Laughing Hick ホリウチコウタの能ある君は僕を隠す 第7回
2025年11月号掲載
「カッチン」って音がした。
なんの音だよ、驚かすなよ。深夜の2時だぞ?こんな夜中になんだよ。怖いよ。でも、こっちだって大の大人だからな。舐めるなよ。と鼓舞して弱虫を言い聞かせて強いフリをして生活をしていると忘れた頃にまた......
「カッチン、カッチン」って音がした。
ほうほう。今度は2回か。何やら後ろのほうから音がするぞ。と今回は覚悟を決めて思い切って振り返ってみると。そこには、顔見知りが立っていた。"締め切り"さんだ。薄々そんな気はしてたけど、毎度「カッチン、カッチン」ってケツカッチンの足音を立てやがってうるさいよ。「頼んでもないのに、いつもわざわざ会いにきてくれてありがとうな。」なんて皮肉を言いながら能ある君は僕を隠すの第7回を書いていこう。
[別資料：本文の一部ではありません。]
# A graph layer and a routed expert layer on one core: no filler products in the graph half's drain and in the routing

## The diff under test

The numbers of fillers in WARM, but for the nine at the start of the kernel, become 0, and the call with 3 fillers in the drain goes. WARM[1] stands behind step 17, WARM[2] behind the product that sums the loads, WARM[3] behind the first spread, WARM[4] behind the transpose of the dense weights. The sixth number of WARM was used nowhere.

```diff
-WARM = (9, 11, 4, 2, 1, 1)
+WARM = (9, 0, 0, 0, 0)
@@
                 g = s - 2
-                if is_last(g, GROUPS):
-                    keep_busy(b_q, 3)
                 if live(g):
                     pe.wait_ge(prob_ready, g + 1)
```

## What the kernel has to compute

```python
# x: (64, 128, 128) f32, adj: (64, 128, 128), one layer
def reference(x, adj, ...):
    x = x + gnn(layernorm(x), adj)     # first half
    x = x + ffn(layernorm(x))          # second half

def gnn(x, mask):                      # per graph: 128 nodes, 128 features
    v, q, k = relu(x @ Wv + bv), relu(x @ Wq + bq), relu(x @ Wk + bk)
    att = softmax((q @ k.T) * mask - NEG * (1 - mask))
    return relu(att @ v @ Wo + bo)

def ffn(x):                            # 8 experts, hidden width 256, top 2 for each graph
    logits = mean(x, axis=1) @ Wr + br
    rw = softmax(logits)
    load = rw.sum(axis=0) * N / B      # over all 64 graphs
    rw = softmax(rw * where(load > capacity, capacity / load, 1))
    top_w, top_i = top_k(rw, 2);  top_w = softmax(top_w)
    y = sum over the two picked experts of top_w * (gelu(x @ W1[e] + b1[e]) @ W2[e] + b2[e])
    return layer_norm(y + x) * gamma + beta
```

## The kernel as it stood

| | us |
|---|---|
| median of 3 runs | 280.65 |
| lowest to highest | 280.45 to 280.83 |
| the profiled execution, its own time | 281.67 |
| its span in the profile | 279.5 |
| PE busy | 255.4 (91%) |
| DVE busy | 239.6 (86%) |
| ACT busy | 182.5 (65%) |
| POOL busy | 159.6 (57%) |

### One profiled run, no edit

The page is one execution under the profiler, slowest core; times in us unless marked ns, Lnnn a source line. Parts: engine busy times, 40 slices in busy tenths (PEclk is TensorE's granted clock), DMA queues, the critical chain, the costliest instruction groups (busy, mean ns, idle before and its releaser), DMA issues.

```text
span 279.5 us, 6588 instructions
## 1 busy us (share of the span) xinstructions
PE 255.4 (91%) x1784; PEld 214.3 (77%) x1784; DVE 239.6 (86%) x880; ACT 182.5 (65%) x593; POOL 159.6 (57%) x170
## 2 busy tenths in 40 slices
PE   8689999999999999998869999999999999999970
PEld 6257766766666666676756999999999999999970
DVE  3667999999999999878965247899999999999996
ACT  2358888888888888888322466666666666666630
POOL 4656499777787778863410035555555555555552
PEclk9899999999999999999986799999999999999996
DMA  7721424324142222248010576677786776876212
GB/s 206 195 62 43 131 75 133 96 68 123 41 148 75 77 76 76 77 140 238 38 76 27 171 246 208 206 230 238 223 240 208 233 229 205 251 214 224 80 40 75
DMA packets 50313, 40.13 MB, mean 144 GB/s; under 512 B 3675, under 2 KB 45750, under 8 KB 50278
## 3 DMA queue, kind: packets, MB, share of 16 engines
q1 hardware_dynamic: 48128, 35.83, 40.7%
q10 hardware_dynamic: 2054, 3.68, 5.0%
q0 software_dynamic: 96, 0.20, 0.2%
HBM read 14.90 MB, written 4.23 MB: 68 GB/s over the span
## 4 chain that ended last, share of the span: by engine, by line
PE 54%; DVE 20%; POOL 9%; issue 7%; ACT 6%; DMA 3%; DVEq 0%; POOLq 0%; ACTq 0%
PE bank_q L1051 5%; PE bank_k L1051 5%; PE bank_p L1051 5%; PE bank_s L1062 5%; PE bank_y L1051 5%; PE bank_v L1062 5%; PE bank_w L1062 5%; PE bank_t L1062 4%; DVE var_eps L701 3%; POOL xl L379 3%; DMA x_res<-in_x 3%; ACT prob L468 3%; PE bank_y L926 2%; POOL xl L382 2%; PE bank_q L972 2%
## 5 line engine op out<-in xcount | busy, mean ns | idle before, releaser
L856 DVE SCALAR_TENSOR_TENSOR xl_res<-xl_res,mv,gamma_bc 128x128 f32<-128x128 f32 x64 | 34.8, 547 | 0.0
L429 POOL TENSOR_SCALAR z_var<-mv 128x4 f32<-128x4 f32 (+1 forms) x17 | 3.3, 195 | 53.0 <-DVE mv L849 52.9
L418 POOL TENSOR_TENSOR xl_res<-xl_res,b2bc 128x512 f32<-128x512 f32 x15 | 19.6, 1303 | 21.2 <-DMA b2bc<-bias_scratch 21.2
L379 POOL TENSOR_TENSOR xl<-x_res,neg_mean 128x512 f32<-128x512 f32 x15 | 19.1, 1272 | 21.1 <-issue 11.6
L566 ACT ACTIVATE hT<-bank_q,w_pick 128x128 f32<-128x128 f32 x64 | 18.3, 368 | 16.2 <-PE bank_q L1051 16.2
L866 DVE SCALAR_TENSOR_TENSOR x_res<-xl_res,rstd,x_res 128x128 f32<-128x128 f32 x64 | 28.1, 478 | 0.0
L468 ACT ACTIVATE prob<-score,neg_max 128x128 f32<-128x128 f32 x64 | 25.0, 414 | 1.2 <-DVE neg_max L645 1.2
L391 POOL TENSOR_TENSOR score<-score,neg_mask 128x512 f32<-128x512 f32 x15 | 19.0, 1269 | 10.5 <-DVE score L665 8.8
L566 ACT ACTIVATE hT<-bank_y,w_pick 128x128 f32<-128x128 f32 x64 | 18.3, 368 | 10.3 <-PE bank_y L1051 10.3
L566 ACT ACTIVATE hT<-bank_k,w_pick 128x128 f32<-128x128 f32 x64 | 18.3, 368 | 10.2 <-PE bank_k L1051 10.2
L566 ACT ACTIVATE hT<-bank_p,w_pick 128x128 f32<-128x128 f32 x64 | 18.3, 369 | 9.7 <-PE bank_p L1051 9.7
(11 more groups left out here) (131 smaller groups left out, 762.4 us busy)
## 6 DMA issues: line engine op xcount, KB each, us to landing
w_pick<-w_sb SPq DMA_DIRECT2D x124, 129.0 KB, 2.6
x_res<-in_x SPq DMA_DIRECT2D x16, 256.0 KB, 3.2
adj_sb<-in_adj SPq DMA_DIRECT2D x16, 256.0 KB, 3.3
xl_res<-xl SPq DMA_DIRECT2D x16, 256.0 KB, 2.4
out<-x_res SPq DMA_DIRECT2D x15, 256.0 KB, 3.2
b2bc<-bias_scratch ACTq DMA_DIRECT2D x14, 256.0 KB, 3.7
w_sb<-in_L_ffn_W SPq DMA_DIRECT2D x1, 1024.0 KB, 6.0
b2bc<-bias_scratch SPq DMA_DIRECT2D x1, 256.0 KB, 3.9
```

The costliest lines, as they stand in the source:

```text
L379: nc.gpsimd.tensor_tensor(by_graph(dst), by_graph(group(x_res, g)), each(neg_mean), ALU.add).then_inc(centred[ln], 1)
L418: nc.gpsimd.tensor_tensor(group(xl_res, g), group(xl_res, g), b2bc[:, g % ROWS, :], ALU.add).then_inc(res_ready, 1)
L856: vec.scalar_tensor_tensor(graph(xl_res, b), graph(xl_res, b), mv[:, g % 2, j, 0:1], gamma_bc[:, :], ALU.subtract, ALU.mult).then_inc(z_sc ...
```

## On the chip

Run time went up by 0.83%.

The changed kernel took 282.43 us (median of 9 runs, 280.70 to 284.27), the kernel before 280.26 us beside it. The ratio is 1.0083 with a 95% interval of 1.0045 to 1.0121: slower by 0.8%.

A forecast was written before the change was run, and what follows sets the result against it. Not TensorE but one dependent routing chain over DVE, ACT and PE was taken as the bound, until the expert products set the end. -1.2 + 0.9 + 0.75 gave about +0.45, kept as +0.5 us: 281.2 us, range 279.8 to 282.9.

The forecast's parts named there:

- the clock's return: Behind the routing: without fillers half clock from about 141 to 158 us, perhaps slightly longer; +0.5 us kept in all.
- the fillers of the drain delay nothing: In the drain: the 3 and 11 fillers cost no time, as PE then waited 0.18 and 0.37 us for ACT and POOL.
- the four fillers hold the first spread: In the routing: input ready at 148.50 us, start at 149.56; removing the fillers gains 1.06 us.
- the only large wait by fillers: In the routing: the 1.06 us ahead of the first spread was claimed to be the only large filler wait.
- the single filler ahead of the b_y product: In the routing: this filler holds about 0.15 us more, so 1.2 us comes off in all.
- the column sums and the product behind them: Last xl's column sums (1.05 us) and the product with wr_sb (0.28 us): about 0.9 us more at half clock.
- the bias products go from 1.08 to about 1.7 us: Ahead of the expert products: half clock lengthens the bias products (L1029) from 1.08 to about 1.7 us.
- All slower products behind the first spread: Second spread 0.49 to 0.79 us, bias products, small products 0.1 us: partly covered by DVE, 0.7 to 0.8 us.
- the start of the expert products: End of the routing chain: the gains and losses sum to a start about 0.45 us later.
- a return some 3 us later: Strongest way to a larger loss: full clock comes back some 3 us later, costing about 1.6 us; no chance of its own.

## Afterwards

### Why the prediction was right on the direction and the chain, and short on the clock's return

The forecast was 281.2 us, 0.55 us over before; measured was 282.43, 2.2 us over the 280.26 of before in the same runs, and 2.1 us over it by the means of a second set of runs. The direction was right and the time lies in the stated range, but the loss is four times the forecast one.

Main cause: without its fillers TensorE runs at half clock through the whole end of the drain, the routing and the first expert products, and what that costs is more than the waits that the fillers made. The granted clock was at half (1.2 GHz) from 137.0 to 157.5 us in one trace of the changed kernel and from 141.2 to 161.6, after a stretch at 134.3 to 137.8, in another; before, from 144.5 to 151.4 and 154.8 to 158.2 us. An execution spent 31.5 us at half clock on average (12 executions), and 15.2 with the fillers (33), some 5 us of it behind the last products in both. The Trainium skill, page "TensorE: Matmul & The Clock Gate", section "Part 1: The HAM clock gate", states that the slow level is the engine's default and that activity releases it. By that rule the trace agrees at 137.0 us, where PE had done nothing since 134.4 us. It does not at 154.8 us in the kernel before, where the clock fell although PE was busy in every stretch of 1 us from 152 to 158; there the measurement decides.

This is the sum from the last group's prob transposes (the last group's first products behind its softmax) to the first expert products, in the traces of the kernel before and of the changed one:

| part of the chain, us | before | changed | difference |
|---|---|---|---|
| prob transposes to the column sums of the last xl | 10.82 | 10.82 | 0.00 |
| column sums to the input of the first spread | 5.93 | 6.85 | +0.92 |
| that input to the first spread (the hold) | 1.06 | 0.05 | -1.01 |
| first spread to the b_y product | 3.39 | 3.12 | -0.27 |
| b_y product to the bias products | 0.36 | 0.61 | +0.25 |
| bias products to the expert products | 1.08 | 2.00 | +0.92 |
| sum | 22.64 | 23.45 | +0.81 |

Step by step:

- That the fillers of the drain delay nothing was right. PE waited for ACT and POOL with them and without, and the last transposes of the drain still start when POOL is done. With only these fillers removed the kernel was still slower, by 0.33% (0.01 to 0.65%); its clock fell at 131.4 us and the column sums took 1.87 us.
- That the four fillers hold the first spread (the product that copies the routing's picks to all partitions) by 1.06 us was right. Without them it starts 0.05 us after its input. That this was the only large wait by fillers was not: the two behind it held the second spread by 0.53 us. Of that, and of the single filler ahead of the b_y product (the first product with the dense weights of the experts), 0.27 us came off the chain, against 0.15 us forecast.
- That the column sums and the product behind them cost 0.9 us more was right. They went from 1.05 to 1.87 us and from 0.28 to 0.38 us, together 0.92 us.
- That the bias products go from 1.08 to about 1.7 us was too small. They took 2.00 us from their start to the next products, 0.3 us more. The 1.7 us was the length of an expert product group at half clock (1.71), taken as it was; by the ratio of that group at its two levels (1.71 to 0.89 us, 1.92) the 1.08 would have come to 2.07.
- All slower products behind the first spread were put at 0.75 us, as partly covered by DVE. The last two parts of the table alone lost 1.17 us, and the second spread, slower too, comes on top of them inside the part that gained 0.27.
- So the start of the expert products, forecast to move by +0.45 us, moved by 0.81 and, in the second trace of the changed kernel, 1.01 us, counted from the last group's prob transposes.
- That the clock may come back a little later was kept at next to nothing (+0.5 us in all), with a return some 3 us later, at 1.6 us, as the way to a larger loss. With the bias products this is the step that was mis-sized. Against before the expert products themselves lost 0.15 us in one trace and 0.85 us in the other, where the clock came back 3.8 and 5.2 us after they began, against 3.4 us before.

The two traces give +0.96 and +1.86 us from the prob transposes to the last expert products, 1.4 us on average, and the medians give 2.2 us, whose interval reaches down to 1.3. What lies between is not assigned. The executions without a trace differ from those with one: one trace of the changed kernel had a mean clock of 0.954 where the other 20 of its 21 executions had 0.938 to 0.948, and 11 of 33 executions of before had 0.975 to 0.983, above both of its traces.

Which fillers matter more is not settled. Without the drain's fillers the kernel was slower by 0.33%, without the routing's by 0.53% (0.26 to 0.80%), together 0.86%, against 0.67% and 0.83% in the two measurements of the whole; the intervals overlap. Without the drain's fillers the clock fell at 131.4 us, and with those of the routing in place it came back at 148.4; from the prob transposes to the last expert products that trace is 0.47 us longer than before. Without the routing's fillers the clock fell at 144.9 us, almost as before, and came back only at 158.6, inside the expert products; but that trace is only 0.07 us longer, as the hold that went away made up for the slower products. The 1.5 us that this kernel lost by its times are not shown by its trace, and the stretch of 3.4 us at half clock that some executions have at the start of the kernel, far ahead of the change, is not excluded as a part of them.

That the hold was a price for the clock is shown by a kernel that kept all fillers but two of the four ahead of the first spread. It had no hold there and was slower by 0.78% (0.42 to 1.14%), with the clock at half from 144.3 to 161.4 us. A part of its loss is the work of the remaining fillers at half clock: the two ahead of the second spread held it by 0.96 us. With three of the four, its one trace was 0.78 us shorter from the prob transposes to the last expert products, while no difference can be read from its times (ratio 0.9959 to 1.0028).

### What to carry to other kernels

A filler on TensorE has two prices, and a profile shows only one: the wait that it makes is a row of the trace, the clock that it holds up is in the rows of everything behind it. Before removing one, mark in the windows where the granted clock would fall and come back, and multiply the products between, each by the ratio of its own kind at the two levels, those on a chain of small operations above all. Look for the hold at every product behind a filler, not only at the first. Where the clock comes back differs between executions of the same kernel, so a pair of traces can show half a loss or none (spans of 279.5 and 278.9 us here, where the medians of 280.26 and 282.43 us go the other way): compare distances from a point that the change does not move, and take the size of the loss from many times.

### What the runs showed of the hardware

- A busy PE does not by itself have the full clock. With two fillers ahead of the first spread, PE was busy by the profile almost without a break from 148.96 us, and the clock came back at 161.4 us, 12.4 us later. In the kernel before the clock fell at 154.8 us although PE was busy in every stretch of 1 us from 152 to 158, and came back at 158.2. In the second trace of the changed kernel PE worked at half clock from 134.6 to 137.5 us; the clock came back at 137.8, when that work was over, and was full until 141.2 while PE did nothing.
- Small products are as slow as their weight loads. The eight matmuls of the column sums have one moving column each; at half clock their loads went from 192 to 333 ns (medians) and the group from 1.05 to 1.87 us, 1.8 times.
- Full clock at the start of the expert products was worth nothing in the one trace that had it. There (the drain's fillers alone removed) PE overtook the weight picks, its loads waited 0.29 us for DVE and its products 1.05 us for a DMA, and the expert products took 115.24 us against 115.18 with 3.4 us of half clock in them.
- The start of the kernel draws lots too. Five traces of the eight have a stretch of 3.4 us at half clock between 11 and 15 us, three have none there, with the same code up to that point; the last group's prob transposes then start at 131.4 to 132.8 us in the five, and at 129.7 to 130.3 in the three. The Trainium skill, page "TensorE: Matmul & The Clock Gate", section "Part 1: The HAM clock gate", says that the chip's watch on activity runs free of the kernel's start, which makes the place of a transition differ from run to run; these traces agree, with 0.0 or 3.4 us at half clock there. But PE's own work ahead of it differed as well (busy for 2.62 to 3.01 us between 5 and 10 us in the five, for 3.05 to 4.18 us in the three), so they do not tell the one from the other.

シャツに飛んだ1滴のカレーの汁が気になって仕方がない。別に、着ているシャツが真っ白だとは思ってないし、これからも真っ白のシャツは選ばない気がする。それなのに、たかだか1滴のカレーが気になってしまって情けない。いつからだろう。こんな思いをするようになったのは......。
3年前くらいだろうか。段々とコロナが落ち着いてきた頃だと思う。その当時、遊んでた子とホテルに入ってシャワーが終わるのを心待ちにしながらSNSをチェックした時。たまたま「愛してるって」のAメロのショート動画が注目を浴びていた。恐る恐るコメント欄を覗いてみると「ほんとにその通り」みたいな共感の声と「声がカッコいい」みたいな嬉しいコメント。でも、その中に「ほんっっっとにダサいな」とか他にもコラムに書くのすらも億劫なコメントも沢山あった。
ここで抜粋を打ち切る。